WHAT THE EXERCISE ASKS: Beneath this line are the data; copy exactly the part of them that opens with the line containing "slots turn over." and closes with the line containing "12. Does the", and only that part.

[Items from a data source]
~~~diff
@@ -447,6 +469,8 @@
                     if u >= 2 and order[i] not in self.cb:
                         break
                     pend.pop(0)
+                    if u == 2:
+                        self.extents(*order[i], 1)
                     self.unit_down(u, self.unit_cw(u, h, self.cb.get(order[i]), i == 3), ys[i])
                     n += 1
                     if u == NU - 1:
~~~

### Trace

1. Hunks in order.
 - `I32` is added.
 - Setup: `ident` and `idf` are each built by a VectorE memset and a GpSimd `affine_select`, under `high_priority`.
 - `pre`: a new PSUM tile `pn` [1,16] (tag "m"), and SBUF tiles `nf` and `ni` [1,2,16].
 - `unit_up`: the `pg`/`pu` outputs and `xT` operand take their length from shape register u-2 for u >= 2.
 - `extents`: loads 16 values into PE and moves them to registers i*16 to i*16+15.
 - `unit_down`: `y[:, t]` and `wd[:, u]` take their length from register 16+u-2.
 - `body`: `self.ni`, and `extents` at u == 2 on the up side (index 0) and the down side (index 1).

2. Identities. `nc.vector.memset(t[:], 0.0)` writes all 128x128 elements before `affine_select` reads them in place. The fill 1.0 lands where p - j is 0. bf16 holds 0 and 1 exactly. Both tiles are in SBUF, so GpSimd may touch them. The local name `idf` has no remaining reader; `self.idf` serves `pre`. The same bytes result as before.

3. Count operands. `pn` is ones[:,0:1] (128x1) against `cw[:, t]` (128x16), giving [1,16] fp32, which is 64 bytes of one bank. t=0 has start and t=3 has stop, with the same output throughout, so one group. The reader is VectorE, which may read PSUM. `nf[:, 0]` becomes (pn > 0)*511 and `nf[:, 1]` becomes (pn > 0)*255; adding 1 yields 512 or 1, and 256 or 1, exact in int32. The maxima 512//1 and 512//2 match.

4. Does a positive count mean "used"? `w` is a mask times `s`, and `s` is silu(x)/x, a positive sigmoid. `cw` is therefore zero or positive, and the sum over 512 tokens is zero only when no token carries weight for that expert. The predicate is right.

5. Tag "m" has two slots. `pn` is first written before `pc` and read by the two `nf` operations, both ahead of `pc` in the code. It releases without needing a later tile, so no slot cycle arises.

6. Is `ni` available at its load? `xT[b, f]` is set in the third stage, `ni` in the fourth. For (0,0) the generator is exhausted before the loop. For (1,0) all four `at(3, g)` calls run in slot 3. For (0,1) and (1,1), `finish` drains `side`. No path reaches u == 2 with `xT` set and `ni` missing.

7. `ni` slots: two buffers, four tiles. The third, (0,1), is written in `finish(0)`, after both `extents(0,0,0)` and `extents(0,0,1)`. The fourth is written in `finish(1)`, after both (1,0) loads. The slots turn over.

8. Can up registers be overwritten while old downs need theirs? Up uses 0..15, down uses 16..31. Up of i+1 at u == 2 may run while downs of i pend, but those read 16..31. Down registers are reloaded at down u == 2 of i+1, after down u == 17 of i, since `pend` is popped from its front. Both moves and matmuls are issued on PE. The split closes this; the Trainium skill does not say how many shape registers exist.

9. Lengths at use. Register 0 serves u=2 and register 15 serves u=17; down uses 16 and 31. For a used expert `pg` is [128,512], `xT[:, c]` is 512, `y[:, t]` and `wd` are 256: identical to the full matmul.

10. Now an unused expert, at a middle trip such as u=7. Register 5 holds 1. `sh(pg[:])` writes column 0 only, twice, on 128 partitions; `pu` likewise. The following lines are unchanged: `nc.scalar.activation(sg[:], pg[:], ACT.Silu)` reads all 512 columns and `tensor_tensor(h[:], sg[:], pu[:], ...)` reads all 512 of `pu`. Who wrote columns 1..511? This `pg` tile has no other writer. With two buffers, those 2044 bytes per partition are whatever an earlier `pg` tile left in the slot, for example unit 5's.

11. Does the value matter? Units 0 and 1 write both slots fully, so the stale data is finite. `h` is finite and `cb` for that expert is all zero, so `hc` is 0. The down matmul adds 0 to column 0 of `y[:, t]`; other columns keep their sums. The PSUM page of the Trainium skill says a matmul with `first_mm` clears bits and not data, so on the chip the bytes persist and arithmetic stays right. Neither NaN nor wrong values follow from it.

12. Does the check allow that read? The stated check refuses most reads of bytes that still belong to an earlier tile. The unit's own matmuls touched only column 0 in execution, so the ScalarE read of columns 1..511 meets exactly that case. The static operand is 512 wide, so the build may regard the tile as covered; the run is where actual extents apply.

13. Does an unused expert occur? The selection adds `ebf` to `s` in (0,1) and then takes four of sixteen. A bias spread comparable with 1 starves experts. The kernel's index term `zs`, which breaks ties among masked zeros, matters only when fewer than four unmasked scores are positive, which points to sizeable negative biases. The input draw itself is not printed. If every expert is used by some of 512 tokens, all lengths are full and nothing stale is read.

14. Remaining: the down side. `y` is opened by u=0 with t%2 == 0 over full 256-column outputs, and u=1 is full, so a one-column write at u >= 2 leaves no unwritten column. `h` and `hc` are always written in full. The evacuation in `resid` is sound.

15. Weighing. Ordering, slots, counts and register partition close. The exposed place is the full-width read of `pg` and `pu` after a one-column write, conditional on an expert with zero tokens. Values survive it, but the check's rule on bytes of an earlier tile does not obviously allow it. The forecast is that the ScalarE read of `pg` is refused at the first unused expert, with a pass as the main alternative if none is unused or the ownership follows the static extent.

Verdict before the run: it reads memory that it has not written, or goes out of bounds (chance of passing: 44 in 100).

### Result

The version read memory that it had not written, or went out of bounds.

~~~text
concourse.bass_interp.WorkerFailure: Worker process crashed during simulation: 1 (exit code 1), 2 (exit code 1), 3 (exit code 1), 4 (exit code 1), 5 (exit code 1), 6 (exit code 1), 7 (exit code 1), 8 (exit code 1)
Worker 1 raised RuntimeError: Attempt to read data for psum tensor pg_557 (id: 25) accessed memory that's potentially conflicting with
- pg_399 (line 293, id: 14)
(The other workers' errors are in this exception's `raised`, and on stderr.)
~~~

ANSWER BOX:
7. `ni` slots: two buffers, four tiles. The third, (0,1), is written in `finish(0)`, after both `extents(0,0,0)` and `extents(0,0,1)`. The fourth is written in `finish(1)`, after both (1,0) loads. The slots turn over.

8. Can up registers be overwritten while old downs need theirs? Up uses 0..15, down uses 16..31. Up of i+1 at u == 2 may run while downs of i pend, but those read 16..31. Down registers are reloaded at down u == 2 of i+1, after down u == 17 of i, since `pend` is popped from its front. Both moves and matmuls are issued on PE. The split closes this; the Trainium skill does not say how many shape registers exist.

9. Lengths at use. Register 0 serves u=2 and register 15 serves u=17; down uses 16 and 31. For a used expert `pg` is [128,512], `xT[:, c]` is 512, `y[:, t]` and `wd` are 256: identical to the full matmul.

10. Now an unused expert, at a middle trip such as u=7. Register 5 holds 1. `sh(pg[:])` writes column 0 only, twice, on 128 partitions; `pu` likewise. The following lines are unchanged: `nc.scalar.activation(sg[:], pg[:], ACT.Silu)` reads all 512 columns and `tensor_tensor(h[:], sg[:], pu[:], ...)` reads all 512 of `pu`. Who wrote columns 1..511? This `pg` tile has no other writer. With two buffers, those 2044 bytes per partition are whatever an earlier `pg` tile left in the slot, for example unit 5's.

11. Does the value matter? Units 0 and 1 write both slots fully, so the stale data is finite. `h` is finite and `cb` for that expert is all zero, so `hc` is 0. The down matmul adds 0 to column 0 of `y[:, t]`; other columns keep their sums. The PSUM page of the Trainium skill says a matmul with `first_mm` clears bits and not data, so on the chip the bytes persist and arithmetic stays right. Neither NaN nor wrong values follow from it.

12. Does the check allow that read? The stated check refuses most reads of bytes that still belong to an earlier tile. The unit's own matmuls touched only column 0 in execution, so the ScalarE read of columns 1..511 meets exactly that case. The static operand is 512 wide, so the build may regard the tile as covered; the run is where actual extents apply.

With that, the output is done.